Девушки, шедшие впереди, остановились у лотка, с которого продавались beignets de pommes, пончики с яблоками, и купили себе по штуке: неожиданно и Сатклифф от всех своих благочестивых размышлений ощутил дикий голод. Он не мог дождаться, когда девушки продолжат прогулку, чтобы незаметно подойти к лотку. Он хищно смотрел, как те кусают свои пончики, с удовольствием слизывая застывший сахар с губ и пальцев. Незамысловатое удовольствие вновь превратило их в школьниц, сбежавших с уроков. Белокожая девушка даже вроде бы улыбалась, как будто сахарная пудра вернула ей давно забытые воспоминания. Когда они вновь неспешно зашагали вдоль озера, желудок Сатклиффа свело от голода, и рот наполнился слюной.

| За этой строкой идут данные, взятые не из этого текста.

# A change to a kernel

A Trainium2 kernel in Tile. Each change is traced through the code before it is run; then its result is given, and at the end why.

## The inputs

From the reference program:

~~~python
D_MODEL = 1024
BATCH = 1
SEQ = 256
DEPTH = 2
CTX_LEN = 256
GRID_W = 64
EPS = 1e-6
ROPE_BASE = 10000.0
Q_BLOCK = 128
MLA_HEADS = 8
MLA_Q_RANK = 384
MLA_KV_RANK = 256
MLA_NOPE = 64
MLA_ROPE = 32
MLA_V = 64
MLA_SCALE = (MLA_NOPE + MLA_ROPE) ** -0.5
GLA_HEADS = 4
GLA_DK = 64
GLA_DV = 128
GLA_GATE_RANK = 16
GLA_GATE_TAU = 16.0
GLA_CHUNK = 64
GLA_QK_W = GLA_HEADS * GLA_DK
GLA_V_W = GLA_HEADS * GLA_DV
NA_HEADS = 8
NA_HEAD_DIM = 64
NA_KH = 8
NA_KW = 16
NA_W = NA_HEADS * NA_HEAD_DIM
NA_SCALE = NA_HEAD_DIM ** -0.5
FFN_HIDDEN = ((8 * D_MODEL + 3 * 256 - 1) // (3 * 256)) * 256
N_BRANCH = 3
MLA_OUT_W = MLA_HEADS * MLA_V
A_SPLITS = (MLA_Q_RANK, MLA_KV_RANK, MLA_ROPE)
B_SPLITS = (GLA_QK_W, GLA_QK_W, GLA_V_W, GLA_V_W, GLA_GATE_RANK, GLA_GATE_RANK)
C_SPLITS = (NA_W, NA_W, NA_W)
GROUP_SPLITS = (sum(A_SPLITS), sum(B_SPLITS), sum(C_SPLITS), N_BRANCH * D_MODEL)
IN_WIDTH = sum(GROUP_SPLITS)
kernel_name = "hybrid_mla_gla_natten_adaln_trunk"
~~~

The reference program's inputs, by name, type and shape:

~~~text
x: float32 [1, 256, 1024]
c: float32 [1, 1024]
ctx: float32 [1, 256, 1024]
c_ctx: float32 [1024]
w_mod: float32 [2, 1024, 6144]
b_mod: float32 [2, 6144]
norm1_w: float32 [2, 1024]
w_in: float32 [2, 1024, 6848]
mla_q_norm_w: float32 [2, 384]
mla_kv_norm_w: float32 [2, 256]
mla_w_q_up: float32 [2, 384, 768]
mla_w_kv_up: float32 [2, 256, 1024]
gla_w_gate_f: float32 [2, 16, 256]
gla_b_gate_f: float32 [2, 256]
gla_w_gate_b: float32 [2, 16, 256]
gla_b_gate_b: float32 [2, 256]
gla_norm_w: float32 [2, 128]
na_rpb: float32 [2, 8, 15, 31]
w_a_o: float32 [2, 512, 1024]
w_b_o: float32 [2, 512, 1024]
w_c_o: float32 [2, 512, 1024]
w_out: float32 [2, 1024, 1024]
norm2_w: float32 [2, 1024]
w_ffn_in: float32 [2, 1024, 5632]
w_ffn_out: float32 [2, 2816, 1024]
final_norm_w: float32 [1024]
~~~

Ему стоило невероятных усилий дождаться, когда они отойдут на приличное расстояние, предоставив ему возможность чуть не бегом устремиться к лотку и торопливо попросить парочку восхитительных пончиков. Сатклифф со слезами на глазах смотрел вслед двум удалявшимся в сторону серых гор фигуркам, замерев на месте с пончиками в обеих руках. Его переполняло чувство вины. Удивляясь своей ненасытности, он с жадностью откусывал, а в его памяти оживали давние картинки — как она лежала с закрытыми глазами в его объятиях и спала, словно Офелия среди лилий. Но уже тогда разум изменял ей, и Сатклифф был твердо убежден, что если он сумеет сделать ей ребенка, это благотворно отразится на ее психике. А она вела себя так, будто ничего не замечала. Она подчинялась ему, как покорный зверек, не выражая никаких чувств, позволяла ему всё, но сама оставалась безучастной. Их поцелуи бесследно испарились, а жизнь желанному ребенку они так и не дали… Сатклифф поплотнее закутался в пальто и продолжил свой беспокойный монолог, адресованный Шварцу,[101]— в сознании христиан священная Чернота символизирует смерть. Смерть, знающая толк в несчастье, всегда поблизости, терпеливо ждет, когда можно будет позвонить. Из глубины Женевы до Сатклиффа донесся колокольный перезвон, отмечающий время: ночью потемневшие старые зубы-башни болели в нежных деснах вогнутого берега.